How the incidence of an EM rash can be inflated

The incidence of an erythema migrans (EM) rash, a definitive sign of Lyme disease, has been touted by Shapiro and Wormser as occurring in at least 90% of patients. Their claim is published in a recent letter to the editor in JAMA. [1] So, how did they reach this conclusion? The answer lies in the two studies they cite. [2,3]

 

by Daniel J. Cameron, MD, MPH

Both studies, published in 1996 and 1998, required that the participants meet the Centers for Disease Control and Prevention’s (CDC) surveillance case definition for Lyme disease. This definition requires that the erythema migrans rash be at least 2 inches in diameter.

Inflating the incidence of EM rashes can be harmful to Lyme disease patients.

But the incidence of an EM rash is lower in studies that are all-inclusive and do not exclude patients that fail to have a rash. For instance, only 25% of patients had an EM rash in the study which first described Lyme disease in Lyme, CT. [4]

In a study of Lyme encephalopathy, sponsored by the National Institute of Health (NIH), only 56% of patients had an erythema migrans rash. And all of the subjects had a confirmation of Lyme disease with a positive IgG Western blot test. [5]

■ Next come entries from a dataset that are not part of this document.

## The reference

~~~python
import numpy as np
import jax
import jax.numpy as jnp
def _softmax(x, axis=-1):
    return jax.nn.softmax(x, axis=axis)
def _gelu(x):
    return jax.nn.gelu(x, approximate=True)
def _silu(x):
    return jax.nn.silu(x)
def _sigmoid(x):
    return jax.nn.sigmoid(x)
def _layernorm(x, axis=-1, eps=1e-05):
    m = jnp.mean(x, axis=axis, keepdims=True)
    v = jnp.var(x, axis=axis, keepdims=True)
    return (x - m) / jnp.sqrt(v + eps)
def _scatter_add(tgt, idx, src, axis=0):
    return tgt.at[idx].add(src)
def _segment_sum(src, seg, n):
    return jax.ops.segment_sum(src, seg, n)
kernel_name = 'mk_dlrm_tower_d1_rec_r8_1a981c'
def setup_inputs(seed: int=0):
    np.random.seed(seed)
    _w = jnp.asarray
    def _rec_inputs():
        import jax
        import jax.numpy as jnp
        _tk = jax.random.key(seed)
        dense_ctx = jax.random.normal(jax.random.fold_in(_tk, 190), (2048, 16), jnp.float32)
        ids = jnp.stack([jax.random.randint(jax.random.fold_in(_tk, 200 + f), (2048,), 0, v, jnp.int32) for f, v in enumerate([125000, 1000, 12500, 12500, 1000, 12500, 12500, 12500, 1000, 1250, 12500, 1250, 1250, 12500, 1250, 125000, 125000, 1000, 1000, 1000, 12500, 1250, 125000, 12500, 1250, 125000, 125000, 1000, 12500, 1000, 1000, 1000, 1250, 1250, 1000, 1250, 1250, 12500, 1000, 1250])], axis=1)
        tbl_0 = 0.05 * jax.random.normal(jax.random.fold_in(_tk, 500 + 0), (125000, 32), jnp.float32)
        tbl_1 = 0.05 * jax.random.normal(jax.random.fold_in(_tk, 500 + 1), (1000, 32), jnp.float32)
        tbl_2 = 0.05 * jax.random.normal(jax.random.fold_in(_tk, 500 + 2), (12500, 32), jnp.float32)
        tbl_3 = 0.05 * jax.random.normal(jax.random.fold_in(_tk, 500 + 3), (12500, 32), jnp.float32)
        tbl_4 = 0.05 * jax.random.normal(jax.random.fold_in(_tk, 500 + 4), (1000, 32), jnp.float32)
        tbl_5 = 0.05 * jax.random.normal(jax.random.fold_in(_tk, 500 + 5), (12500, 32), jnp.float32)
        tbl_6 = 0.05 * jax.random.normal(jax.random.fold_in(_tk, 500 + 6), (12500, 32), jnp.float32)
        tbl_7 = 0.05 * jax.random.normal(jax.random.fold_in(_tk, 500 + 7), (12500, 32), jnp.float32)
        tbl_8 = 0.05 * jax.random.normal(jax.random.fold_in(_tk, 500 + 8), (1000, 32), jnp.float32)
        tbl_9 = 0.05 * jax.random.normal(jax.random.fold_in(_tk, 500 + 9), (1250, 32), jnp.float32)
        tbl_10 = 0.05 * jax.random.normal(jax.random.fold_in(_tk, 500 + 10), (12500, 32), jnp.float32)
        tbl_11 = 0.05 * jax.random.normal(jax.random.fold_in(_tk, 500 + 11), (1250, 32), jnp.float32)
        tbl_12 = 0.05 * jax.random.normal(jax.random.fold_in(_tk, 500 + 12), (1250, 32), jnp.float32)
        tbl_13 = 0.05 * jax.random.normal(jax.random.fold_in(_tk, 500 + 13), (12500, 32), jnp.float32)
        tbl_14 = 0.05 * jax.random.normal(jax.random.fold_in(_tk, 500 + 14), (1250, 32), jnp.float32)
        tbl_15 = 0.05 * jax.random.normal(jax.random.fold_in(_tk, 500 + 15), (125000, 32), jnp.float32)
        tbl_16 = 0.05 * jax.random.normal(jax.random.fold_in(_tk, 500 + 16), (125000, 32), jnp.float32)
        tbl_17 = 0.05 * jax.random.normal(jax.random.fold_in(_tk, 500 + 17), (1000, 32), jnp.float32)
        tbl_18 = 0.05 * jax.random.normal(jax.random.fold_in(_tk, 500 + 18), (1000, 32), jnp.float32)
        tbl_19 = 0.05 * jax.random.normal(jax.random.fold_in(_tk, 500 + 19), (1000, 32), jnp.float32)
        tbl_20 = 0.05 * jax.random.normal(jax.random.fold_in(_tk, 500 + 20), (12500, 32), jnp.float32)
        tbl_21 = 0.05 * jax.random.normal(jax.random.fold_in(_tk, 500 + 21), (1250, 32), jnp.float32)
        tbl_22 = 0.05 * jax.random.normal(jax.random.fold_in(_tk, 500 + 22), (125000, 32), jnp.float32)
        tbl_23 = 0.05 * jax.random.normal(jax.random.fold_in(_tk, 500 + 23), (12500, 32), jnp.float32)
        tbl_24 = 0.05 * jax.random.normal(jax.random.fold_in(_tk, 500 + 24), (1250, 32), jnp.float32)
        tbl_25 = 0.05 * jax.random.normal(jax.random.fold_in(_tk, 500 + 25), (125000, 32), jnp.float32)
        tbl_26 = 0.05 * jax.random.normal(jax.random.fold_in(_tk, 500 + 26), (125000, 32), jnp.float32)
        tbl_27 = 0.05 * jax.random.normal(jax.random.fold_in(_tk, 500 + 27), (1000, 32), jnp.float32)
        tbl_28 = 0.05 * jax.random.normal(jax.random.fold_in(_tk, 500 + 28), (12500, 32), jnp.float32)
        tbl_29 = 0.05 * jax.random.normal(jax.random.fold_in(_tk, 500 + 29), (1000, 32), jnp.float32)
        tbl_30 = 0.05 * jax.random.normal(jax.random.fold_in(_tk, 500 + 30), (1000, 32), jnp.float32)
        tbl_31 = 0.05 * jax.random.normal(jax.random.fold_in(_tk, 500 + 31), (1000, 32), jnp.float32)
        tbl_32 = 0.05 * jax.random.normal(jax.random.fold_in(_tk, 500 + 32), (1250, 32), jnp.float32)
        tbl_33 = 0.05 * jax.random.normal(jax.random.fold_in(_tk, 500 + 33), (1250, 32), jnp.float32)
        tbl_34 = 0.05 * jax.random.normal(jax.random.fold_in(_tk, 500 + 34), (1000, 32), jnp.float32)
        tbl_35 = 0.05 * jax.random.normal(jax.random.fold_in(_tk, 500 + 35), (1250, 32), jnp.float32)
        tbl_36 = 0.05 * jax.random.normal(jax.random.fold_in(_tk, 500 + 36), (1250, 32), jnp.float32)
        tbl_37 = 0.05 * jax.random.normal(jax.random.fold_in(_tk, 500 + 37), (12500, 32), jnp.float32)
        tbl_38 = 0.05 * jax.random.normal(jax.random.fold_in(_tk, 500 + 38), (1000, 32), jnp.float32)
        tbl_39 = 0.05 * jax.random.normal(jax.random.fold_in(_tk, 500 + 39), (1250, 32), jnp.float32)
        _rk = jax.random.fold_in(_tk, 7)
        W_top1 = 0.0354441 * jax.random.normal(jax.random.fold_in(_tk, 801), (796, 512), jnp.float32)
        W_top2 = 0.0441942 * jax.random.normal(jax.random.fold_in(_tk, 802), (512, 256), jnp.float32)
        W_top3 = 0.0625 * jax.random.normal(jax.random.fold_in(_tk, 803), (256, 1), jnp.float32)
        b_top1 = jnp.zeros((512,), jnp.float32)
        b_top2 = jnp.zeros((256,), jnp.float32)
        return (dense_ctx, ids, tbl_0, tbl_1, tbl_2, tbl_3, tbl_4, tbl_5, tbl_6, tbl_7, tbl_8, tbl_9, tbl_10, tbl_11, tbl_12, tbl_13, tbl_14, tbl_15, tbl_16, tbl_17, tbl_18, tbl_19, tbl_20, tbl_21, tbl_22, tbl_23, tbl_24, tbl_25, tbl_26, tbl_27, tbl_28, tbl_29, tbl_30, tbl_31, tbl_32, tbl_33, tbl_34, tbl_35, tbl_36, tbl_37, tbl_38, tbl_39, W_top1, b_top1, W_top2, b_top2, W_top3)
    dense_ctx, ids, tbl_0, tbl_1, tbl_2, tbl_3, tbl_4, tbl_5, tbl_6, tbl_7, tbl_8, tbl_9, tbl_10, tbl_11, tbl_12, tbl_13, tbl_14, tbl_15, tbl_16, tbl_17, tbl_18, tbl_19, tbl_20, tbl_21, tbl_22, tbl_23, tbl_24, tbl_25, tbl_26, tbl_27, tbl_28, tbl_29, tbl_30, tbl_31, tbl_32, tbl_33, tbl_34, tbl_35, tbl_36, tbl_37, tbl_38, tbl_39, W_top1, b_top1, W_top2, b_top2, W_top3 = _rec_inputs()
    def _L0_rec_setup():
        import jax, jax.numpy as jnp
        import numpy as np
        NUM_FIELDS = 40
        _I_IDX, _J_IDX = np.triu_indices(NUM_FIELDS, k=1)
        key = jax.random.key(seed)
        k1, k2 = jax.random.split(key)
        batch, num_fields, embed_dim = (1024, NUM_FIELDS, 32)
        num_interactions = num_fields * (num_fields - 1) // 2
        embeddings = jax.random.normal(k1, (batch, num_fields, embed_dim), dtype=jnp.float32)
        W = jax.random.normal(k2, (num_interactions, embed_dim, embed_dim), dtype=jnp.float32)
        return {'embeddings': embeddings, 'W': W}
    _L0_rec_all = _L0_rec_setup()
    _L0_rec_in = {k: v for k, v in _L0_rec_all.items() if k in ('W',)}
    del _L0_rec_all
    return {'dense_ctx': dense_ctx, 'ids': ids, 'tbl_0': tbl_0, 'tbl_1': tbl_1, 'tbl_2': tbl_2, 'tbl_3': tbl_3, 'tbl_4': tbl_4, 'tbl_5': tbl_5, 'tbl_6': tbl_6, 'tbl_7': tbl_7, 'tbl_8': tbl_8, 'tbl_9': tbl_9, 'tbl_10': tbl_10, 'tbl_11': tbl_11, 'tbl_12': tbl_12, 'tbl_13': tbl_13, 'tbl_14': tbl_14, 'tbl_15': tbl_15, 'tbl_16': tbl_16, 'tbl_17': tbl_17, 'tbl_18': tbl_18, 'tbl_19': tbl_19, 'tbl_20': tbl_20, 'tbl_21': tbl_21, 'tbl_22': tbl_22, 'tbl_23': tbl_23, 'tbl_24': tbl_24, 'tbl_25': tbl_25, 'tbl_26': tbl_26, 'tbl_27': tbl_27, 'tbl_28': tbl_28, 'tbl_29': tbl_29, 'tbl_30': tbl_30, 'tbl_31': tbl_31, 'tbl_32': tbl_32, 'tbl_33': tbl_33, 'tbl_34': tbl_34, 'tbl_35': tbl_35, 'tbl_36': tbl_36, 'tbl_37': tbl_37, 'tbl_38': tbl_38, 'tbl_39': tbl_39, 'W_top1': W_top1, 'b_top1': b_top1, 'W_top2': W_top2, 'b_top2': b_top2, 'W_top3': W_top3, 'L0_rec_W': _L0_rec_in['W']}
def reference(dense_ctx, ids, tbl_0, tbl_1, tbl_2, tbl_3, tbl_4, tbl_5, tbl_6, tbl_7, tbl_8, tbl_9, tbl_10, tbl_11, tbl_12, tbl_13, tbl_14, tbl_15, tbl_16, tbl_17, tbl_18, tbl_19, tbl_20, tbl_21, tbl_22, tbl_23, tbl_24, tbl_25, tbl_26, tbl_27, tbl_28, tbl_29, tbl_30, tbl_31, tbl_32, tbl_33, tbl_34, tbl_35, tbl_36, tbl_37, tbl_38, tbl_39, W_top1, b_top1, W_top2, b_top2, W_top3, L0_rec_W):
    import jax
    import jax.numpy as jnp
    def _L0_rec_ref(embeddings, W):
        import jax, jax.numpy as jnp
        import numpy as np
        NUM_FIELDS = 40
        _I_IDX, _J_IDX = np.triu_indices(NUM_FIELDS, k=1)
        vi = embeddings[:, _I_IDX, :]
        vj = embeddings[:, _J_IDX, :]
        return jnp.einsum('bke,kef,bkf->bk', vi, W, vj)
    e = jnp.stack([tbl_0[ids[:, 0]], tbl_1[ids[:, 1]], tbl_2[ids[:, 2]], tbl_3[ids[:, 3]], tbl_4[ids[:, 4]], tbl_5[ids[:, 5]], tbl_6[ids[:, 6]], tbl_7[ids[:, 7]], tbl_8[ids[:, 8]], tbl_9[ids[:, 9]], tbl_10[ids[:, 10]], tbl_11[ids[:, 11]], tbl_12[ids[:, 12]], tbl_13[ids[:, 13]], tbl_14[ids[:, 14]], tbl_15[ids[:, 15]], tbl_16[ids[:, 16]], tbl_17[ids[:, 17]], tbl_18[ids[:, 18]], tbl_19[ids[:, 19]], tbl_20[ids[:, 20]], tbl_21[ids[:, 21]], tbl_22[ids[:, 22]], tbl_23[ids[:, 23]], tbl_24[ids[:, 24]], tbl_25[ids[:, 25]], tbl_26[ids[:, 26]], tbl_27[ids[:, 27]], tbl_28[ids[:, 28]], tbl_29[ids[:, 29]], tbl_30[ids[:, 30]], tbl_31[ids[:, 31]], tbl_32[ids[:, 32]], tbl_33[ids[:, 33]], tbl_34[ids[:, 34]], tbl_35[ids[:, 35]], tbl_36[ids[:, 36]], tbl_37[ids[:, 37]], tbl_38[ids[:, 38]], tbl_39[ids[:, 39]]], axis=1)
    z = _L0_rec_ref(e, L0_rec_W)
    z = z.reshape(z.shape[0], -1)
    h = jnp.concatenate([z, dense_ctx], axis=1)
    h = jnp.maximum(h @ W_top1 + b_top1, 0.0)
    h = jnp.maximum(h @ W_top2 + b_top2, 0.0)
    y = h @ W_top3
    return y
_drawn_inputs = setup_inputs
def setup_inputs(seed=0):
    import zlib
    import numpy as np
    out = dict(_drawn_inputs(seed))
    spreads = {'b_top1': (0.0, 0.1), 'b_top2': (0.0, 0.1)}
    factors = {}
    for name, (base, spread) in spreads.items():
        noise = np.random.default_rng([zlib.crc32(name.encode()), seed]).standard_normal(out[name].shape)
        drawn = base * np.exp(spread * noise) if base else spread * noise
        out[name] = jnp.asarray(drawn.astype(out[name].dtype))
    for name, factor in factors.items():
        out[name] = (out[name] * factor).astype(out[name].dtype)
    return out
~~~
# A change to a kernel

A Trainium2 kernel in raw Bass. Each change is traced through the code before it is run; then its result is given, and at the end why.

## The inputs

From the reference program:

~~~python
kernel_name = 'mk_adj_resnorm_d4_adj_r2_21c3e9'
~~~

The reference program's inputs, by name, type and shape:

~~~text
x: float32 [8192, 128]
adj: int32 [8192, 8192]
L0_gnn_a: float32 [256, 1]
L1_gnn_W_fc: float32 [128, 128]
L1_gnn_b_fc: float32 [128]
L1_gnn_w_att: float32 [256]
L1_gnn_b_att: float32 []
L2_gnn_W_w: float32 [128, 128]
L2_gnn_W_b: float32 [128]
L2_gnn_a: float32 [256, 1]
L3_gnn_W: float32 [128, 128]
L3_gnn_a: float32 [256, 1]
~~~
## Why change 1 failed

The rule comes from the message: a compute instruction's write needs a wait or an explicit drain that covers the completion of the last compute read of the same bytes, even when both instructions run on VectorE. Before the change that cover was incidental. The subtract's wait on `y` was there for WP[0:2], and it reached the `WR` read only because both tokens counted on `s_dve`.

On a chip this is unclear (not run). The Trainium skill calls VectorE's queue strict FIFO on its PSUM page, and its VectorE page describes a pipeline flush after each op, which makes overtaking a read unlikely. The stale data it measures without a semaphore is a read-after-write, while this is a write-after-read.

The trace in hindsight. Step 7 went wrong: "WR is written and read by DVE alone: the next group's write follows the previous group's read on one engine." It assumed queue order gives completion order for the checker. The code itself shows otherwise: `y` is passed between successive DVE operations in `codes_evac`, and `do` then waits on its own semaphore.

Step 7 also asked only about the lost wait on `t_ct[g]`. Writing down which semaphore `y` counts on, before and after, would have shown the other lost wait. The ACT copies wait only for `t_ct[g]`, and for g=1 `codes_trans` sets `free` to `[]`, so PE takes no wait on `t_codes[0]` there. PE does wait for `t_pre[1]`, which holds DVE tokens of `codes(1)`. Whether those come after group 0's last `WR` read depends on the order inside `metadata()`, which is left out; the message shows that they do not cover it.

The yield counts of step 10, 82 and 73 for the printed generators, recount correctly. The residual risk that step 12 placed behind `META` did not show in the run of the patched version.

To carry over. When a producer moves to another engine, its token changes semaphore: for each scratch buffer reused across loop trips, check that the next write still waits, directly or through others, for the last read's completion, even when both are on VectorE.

Why is it important to have a realistic percentage of the incidence of an erythema migrans rash?

A Lyme disease patient might be denied treatment if their doctor is expecting an EM rash to diagnose the disease. And, the incidence of Lyme disease in the USA might be underestimated if we are overly reliant on the presence of an EM rash.

 

Related Articles:

Single dose of prophylactic of a tick bite only prevents a Lyme rash

 

References:

  1. Shapiro ED, Wormser GP. Controversies About Lyme Disease-Reply. Jama. 2018;320(23):2482-2483.
  2. Gerber MA, Shapiro ED, Burke GS, Parcells VJ, Bell GL. Lyme disease in children in southeastern Connecticut. Pediatric Lyme Disease Study Group. N Engl J Med. 1996;335(17):1270-1274.
  3. Sigal LH, Zahradnik JM, Lavin P, et al. A vaccine consisting of recombinant Borrelia burgdorferi outer-surface protein A to prevent Lyme disease. Recombinant Outer-Surface Protein A Lyme Disease Vaccine Study Consortium. N Engl J Med. 1998;339(4):216-222.
  4. Steere AC, Malawista SE, Snydman DR, et al. Lyme arthritis: an epidemic of oligoarticular arthritis in children and adults in three connecticut communities. Arthritis Rheum. 1977;20(1):7-17.